Spatenstich zum Einsatzzentrum Obertraun

Gruppenfoto von der Grundsteinlegung für das neue Obertrauner Einsatzzentrum.
  • Gruppenfoto von der Grundsteinlegung für das neue Obertrauner Einsatzzentrum.
  • Foto: Karina Rastl
  • hochgeladen von Philipp Gratzer

OBERTRAUN. Es waren viele lange Planungsgespräche und ebenso intensive wie komplexe Finanzierungsverhandlungen notwendig, ehe am vergangenen Wochenende der ersten „Grundstein“ zum Bau des neuen Obertrauner Einsatzzentrum gelegt werden konnte. Damit das Finanzierungsvolumen von knapp 2,4 Mio. Euro sichergestellt werden konnte, waren im Vorfeld etliche Gespräche zwischen der Gemeinde und den Einsatzkräften, vor allem aber mit dem Land Oberösterreich notwendig. Beim Finanzierungsergebnis haben sich alle Beteiligten bestmöglich bemüht und konnte eine für alle Seiten akzeptable Lösung gefunden werden.

Unterstützung vom Land OÖ

Einerseits für die Einsatzkräfte, die sich mit entsprechenden Eigenmittel beteiligten, die Gemeinde, die für die Finanzierung von der Aufsichtsbehörde bewilligte Darlehen aufnehmen kann und das Land Oberösterreich, die mit drei Förderstellen am Projekt beteiligt ist. Neben dem Gesundheitsreferat und einem Zuschuss aus dem Katastrophenfond kommt der „Löwenanteil“ (über 2 Millionen Euro) direkt von der Gemeindeabteilung des Landes.
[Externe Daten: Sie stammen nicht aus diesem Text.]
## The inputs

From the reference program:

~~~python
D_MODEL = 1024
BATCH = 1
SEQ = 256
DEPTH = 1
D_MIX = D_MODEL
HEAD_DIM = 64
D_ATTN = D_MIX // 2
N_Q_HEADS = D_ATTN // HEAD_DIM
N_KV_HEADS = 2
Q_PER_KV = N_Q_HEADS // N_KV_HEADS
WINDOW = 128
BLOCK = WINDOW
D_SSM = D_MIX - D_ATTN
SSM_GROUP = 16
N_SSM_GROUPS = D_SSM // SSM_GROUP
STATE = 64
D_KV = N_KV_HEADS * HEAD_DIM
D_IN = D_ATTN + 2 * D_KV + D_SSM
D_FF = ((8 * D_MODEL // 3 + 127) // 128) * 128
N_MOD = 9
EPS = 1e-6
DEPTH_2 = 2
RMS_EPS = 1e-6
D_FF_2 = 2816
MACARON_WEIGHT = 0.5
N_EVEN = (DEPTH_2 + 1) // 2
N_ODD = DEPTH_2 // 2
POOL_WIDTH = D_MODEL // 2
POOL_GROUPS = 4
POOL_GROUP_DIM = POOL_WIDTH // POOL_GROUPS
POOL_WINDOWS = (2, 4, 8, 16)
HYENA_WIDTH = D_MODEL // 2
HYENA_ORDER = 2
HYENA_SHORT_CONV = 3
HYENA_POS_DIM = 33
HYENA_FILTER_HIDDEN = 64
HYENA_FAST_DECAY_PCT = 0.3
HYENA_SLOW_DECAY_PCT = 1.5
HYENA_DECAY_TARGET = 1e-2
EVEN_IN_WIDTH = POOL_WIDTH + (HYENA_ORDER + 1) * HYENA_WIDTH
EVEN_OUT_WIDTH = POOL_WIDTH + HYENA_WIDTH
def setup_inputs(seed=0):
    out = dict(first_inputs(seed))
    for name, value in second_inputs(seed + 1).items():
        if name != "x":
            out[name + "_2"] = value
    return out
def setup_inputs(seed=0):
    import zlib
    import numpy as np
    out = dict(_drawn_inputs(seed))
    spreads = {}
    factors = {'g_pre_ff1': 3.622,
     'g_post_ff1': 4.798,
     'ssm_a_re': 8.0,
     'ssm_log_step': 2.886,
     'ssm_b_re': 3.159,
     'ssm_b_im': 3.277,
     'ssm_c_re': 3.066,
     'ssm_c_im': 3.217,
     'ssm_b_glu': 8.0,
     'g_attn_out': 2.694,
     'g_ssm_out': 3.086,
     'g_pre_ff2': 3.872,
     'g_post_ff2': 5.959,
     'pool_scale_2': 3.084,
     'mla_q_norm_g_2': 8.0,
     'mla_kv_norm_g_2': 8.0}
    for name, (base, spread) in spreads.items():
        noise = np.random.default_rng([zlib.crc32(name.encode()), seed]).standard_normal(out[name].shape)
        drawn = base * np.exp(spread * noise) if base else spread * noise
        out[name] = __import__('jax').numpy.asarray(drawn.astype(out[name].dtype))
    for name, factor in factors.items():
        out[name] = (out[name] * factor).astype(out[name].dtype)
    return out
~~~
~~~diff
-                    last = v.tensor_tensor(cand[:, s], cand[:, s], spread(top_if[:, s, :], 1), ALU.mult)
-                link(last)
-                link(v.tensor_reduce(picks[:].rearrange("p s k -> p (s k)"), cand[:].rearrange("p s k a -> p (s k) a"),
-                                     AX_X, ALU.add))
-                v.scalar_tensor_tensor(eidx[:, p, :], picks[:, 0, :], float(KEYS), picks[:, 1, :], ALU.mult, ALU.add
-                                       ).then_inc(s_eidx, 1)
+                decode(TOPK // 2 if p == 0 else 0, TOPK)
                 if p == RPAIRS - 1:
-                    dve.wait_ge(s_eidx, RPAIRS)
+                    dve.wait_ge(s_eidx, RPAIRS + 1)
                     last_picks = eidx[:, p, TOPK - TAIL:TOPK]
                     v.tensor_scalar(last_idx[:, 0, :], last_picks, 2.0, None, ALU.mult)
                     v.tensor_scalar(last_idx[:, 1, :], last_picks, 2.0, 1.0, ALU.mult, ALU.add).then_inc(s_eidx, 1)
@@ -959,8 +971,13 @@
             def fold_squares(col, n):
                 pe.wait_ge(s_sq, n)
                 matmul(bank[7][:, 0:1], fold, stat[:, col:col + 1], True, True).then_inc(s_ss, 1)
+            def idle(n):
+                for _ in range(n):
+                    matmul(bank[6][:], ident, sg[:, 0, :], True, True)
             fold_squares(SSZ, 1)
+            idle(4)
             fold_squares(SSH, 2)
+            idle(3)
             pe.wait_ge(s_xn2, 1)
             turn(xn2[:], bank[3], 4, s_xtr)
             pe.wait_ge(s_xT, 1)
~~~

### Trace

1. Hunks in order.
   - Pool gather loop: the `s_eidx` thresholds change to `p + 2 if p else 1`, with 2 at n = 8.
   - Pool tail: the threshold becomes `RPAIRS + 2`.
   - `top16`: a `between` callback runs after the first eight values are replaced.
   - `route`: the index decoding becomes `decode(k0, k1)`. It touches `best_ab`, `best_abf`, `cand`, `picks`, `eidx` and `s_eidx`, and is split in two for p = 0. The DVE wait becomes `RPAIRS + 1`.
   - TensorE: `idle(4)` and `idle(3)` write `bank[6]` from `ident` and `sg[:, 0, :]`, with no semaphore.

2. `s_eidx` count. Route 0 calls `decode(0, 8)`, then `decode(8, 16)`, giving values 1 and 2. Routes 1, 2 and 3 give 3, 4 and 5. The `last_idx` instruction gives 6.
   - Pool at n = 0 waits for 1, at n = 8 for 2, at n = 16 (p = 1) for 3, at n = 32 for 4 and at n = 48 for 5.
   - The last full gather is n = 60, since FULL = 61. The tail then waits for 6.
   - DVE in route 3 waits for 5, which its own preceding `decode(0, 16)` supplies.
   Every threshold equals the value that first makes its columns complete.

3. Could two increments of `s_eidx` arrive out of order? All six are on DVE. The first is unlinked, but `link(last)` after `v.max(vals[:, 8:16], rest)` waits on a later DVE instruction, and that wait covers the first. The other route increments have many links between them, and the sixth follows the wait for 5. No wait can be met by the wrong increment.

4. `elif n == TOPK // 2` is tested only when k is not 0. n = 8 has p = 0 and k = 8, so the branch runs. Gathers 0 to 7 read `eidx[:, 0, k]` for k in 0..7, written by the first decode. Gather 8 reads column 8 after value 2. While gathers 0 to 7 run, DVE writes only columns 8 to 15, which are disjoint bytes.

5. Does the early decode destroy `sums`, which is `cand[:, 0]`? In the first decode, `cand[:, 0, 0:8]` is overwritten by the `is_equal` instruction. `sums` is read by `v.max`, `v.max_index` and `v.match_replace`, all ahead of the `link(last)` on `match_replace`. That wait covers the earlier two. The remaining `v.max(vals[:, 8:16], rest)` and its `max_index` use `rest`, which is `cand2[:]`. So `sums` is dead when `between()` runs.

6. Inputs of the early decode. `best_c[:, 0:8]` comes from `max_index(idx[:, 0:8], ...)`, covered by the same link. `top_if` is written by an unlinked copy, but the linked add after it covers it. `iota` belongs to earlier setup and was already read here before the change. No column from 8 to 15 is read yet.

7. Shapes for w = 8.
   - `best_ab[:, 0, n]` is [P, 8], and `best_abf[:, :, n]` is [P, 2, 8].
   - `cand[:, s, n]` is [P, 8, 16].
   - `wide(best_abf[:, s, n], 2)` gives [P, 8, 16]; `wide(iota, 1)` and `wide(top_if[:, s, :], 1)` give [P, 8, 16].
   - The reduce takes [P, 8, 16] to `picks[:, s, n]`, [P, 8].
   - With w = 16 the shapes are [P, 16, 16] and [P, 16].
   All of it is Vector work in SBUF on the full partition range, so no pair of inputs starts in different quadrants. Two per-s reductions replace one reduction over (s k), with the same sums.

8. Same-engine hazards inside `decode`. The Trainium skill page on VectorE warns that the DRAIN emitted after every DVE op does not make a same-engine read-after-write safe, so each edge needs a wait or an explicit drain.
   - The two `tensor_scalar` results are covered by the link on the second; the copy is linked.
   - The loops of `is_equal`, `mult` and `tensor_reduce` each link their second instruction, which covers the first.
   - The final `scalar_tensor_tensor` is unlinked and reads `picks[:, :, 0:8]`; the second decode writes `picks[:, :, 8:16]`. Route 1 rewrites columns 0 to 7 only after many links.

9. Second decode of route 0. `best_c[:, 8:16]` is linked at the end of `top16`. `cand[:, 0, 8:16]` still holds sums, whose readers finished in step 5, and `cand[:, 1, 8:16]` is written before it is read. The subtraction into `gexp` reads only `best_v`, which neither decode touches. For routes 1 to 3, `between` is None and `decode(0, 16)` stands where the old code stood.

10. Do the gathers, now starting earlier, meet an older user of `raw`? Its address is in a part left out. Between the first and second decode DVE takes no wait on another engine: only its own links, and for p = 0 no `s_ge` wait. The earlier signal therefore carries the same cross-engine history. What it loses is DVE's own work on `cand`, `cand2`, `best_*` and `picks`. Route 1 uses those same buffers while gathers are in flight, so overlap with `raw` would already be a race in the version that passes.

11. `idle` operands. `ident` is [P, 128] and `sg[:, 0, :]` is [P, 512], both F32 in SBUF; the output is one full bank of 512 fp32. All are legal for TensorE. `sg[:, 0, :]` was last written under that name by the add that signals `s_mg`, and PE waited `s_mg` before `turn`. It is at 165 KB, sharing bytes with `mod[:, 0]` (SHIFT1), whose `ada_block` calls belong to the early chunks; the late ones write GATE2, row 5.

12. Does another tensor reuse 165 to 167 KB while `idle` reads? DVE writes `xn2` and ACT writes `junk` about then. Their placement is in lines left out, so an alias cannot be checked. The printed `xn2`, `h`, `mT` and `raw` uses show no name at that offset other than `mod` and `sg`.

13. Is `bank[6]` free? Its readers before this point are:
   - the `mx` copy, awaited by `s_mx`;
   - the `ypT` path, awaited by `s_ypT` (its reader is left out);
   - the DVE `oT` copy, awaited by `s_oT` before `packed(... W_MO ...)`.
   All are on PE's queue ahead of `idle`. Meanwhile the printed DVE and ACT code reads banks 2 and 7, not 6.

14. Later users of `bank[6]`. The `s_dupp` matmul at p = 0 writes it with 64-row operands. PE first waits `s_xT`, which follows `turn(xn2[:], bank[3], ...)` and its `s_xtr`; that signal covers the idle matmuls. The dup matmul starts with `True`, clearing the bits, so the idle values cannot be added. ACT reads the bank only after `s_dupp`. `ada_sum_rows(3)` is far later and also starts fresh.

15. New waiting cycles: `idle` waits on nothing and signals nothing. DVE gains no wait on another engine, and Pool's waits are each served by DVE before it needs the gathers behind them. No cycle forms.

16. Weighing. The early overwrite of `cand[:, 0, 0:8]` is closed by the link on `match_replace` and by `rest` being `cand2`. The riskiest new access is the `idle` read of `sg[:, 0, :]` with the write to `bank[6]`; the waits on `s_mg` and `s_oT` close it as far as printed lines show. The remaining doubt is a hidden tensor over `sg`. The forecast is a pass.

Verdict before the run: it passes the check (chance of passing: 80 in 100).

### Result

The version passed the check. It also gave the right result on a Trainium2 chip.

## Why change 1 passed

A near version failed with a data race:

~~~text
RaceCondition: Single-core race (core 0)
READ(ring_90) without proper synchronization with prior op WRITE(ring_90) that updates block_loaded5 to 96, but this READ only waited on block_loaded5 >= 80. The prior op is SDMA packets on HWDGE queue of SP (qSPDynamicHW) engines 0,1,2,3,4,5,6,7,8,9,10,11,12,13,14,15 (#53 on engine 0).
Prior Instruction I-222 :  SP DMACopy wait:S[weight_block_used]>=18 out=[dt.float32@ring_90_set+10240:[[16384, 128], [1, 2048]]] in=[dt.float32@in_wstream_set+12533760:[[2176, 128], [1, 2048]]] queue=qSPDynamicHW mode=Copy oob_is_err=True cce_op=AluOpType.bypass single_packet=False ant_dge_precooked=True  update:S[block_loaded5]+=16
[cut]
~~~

Gemeindereferentin Birgit Gerstorfer bei der Grundsteinlegung in Obertraun: „Neben der Wichtigkeit des Gebäudes für die Einsatzkräfte war es für das Projekt mehr als wichtig, noch in diesem Jahr und vor der Umsetzung der „Gemeindefinanzierung Neu“ die Mittel zur Verfügung zu stellen.“

Dank an die Ehrenamtlichen

Das neue Einsatzzentrum umfasst zeitgemäße Einsatz- und Besprechungsräumlichkeiten, damit die Einsatzkräfte im Anlassfall best- und schnellstmöglich Hilfe leisten zu können. „Ein großes Danke an alle Stellen, die bei der Finanzierung mitwirken, vor allem LRin Gerstorfer, die erst durch ihren Einsatz die Finalisierung möglich gemacht hat. Danke auch an die Einsatzkräfte für die vielen Stunden, die sie ehrenamtlich leisten", war Bürgermeister Egon Höll bei der „Grundsteinlegung“ sichtlich erleichtert.